Seseorang kemudian mengangkat tubuhku. Meletakkanku di pelukannya. Dan baru aku sadar, ia majikanku. Orang-orang menyebut namanya Bambang. Aku sendiri tak pernah mengetahui nama lengkapnya. Hanya Bambang. Itu yang aku tahu.
Ia membopongku. Membawaku pulang. Di belakangnya ada beberapa anak buah lainnya, Budi, Juki, juga Rum.
“Jagur… Jagur. Kamu memang jagoanku,” kata Bambang sambil mengelus tubuhku yang lemah tanpa daya.
“Tapi mustinya dia nggak nggaya seperti tadi toh, Mbang,” sahut Juki.
“Maksudmu?”
“Dia bukan pemain sirkus. Eh, malah nggaya. Apa dia lupa kalau dia itu cuma….”
“Pemain ronggeng kethek, begitu? Ha!?” Bambang agak tersinggung. “Kalau bukan dia, siapa yang akan menyelamatkan kelompok ronggeng kethek kita? Kita jadi bahan obrolan, masuk koran, masuk tv karena dia, Juk!”
“Tapi apa kau lupa, dia yang bikin kaki saya korengan,” timpal Juki.

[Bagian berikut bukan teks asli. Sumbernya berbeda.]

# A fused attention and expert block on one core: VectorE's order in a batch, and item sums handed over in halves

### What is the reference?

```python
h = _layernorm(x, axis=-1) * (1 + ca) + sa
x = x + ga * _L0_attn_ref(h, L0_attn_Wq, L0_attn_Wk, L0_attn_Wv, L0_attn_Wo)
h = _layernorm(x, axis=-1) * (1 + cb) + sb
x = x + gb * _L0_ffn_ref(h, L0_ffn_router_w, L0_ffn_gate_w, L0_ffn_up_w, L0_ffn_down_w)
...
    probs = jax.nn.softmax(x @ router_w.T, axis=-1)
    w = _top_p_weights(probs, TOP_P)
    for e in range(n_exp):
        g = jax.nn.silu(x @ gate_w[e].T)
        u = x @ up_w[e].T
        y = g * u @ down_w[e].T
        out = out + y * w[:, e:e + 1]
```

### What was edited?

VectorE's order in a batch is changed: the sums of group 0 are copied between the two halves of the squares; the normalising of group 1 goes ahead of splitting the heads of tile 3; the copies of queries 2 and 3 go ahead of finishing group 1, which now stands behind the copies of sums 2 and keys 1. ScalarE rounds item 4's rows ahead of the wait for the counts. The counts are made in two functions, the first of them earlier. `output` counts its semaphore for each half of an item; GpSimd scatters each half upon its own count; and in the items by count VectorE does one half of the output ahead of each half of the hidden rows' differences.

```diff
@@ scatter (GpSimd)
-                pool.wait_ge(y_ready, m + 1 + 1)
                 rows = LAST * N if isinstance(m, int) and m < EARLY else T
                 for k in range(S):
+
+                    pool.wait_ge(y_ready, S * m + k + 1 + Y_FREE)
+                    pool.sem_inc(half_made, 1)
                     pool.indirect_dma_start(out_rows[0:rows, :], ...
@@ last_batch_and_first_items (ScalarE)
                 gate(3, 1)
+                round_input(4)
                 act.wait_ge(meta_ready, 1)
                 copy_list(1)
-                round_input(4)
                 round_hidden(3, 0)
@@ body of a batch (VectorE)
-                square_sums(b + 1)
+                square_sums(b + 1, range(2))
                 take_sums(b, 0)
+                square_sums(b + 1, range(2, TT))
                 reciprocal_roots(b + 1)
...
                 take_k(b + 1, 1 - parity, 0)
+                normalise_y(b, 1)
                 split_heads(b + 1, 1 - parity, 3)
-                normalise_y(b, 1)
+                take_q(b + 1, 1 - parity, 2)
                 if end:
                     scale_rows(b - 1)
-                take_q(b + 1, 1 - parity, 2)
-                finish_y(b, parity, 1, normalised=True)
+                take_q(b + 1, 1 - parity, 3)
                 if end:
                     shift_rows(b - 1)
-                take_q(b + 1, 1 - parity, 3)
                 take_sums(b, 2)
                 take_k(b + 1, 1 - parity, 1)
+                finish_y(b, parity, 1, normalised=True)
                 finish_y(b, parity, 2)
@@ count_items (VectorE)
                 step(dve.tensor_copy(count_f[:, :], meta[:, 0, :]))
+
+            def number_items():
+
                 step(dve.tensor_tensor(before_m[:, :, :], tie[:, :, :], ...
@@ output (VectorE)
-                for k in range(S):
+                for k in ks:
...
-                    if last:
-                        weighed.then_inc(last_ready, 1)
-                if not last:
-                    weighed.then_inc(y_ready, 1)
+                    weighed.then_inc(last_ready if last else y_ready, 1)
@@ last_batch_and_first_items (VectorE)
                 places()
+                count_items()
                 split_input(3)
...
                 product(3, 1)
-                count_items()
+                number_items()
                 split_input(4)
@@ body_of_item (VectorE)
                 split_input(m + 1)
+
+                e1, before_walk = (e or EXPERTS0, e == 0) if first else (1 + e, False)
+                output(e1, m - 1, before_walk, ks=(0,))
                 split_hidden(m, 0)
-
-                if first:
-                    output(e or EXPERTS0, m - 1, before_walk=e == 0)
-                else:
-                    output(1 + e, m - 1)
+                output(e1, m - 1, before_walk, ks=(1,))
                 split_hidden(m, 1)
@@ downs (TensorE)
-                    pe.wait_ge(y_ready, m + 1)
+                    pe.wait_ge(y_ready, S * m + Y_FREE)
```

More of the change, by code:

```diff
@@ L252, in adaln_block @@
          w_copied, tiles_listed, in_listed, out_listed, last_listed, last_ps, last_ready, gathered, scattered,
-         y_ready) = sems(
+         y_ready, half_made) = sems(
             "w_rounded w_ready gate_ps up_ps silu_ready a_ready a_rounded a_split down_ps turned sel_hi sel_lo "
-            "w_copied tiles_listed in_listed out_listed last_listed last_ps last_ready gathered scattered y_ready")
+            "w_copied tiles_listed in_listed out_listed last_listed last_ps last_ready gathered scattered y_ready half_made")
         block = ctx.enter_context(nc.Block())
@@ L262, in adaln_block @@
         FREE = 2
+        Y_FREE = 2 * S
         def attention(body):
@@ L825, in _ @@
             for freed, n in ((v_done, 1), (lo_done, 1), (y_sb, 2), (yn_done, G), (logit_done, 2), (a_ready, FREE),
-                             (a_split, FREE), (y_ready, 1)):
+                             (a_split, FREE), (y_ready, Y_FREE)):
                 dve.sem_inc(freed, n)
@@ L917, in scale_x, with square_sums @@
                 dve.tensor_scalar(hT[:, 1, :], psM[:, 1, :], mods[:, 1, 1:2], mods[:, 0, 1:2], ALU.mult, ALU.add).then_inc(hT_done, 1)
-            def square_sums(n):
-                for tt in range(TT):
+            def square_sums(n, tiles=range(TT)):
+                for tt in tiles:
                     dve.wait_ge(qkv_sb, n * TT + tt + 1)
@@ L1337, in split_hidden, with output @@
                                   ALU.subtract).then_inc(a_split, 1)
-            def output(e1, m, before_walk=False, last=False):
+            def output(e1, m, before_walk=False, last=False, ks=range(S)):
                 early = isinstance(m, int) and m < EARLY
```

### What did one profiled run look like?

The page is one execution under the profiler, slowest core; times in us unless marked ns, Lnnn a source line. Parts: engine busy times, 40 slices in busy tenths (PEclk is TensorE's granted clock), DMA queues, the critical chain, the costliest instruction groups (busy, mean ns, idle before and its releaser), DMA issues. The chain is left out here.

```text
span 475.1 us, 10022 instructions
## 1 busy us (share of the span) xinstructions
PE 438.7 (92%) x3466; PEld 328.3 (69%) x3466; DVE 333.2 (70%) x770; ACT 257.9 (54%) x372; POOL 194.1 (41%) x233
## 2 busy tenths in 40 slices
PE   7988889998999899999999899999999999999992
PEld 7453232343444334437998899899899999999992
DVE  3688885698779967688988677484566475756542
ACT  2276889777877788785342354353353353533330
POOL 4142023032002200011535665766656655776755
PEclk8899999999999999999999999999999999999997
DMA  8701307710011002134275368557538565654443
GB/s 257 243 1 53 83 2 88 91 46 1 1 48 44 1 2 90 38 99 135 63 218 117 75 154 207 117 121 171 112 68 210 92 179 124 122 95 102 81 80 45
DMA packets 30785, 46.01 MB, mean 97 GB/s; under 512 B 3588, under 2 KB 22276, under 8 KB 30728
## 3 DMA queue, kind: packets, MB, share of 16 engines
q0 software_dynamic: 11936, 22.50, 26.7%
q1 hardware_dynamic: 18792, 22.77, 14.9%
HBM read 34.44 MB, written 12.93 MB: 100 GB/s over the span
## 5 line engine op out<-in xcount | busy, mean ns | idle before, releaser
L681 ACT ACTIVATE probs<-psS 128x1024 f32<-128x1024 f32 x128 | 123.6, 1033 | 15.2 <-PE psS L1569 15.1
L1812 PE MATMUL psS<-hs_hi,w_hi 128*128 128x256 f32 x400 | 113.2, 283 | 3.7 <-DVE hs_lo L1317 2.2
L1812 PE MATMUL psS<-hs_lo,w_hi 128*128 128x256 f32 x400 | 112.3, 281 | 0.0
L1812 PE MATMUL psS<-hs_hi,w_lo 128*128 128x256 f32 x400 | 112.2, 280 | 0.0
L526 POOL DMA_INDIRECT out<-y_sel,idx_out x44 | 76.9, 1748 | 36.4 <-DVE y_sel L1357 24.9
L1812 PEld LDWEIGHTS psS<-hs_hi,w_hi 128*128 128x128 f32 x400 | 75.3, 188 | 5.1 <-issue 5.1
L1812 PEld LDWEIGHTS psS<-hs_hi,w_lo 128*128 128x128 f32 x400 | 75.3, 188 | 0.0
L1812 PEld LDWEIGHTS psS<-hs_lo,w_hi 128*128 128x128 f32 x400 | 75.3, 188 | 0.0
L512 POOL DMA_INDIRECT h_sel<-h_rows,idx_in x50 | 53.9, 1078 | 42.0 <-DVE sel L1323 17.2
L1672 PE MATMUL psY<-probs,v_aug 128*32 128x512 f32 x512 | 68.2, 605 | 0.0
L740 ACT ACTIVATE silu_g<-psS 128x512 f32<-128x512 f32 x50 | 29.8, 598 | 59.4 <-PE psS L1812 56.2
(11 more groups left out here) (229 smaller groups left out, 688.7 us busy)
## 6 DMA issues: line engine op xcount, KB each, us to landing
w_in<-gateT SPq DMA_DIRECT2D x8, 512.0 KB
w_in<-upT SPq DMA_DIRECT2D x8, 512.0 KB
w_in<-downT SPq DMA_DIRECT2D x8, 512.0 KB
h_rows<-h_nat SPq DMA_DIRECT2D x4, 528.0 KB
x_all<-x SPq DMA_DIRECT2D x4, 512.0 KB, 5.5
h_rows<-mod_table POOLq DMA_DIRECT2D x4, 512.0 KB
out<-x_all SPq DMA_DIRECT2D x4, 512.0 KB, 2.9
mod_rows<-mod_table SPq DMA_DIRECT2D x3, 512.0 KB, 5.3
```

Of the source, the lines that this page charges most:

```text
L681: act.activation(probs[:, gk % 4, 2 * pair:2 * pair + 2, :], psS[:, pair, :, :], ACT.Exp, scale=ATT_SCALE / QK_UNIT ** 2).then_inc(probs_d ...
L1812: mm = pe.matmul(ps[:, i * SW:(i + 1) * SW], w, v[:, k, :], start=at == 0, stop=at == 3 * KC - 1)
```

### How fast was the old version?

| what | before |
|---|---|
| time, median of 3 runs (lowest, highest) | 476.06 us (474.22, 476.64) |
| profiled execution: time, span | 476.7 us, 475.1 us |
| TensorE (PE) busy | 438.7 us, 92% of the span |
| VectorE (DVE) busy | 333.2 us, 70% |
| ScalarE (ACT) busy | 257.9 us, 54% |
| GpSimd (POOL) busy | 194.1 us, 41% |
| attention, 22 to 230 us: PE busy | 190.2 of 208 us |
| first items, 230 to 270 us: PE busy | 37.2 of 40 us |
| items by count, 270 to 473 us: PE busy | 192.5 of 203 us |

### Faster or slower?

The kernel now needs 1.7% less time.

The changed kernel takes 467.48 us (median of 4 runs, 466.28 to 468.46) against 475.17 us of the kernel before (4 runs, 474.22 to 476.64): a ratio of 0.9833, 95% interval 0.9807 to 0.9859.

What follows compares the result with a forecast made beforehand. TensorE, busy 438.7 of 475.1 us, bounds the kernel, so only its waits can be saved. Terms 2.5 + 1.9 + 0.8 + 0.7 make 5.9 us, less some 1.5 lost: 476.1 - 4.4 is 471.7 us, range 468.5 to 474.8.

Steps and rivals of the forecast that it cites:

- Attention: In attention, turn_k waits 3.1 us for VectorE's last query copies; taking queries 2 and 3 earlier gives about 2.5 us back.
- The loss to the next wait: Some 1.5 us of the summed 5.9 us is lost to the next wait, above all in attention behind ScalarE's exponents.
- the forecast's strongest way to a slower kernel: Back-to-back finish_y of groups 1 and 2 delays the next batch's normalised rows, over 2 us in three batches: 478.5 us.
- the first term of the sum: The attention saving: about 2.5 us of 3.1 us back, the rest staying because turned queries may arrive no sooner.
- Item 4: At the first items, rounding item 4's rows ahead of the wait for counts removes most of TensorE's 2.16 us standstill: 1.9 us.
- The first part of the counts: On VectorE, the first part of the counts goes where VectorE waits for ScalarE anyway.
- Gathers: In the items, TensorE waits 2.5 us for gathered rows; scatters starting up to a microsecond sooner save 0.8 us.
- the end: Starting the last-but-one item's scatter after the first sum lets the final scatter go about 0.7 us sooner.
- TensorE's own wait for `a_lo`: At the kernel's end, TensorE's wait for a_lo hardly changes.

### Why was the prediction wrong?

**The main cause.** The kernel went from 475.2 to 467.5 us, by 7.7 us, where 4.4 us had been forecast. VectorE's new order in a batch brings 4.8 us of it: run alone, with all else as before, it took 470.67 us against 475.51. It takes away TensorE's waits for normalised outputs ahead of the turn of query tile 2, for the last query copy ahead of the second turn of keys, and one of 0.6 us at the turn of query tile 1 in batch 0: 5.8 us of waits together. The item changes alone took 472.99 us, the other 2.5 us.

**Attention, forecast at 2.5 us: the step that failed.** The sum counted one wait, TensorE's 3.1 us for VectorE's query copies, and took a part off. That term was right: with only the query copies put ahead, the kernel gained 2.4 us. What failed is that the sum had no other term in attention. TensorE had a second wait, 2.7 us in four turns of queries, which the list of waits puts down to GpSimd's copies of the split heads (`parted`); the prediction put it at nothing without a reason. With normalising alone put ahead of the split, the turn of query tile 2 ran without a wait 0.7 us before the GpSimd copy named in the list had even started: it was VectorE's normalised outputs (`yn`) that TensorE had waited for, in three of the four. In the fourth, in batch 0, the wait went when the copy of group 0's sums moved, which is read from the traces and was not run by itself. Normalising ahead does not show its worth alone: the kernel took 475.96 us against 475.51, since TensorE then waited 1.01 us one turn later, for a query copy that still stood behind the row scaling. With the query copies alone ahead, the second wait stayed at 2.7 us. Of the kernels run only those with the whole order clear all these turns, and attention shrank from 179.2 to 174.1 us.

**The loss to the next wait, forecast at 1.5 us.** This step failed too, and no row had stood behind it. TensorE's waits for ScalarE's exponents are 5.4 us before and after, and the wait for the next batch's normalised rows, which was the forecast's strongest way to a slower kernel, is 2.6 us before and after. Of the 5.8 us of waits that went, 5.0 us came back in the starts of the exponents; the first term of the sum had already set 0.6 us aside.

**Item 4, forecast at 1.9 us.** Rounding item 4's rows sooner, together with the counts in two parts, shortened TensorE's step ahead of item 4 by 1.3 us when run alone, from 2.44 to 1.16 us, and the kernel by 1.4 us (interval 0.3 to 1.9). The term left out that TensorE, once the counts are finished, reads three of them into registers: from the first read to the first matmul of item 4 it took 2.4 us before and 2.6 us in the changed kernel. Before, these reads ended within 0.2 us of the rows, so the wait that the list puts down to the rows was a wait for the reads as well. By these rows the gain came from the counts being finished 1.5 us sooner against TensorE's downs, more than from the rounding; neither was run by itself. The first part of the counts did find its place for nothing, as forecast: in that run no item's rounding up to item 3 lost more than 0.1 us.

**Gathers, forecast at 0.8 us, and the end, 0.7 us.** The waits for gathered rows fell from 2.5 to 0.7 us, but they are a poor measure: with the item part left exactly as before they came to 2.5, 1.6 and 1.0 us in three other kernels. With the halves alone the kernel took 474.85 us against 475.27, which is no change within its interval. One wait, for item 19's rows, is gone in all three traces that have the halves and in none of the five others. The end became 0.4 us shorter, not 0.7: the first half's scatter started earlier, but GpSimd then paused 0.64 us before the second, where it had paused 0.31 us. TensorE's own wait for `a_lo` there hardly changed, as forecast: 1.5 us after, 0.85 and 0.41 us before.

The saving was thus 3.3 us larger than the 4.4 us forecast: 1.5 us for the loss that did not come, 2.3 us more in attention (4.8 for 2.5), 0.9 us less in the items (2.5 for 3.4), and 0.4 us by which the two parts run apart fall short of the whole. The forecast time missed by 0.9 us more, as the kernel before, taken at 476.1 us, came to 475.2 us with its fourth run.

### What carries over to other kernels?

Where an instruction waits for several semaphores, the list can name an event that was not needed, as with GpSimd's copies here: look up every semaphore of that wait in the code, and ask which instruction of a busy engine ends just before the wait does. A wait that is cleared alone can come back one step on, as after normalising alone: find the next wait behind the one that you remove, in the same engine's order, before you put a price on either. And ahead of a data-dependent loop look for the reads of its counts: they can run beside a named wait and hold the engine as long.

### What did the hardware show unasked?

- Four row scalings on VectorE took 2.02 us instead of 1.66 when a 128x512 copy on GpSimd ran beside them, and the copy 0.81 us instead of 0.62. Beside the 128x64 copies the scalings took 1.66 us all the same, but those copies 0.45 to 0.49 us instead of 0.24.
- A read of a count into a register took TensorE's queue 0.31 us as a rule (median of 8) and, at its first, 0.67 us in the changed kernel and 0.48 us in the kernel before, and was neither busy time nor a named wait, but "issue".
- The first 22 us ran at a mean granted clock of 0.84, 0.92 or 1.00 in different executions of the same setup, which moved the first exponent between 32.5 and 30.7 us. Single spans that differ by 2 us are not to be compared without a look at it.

“Salahmu Juk. Kenapa kamu nggak ati-ati.”
Semua diam.
Bambang kembali memelukku. Membelai tubuhku yang masih saja lemas tanpa daya. Kudengar ia juga menyanyikan sebuah lagu. Tetapi, aku tak pernah tahu maknanya. Ya, ia memang pandai menyanyi, terutama tembang-tembang Jawa.
“Binatang itu tidak bisa disalahkan. Ia bukan makhluk berpikir,” kata Bambang.
“Kang, apa benar gara-gara insting, binatang bisa lebih jujur dibandingkan manusia?” seloroh Rum.
Bambang tertawa sejenak. “Insting itu alamiah. Tidak dibuat-buat. Jadi, binatang tak punya kepentingan seperti kita. Lalu mana letak jujur dan tidaknya?”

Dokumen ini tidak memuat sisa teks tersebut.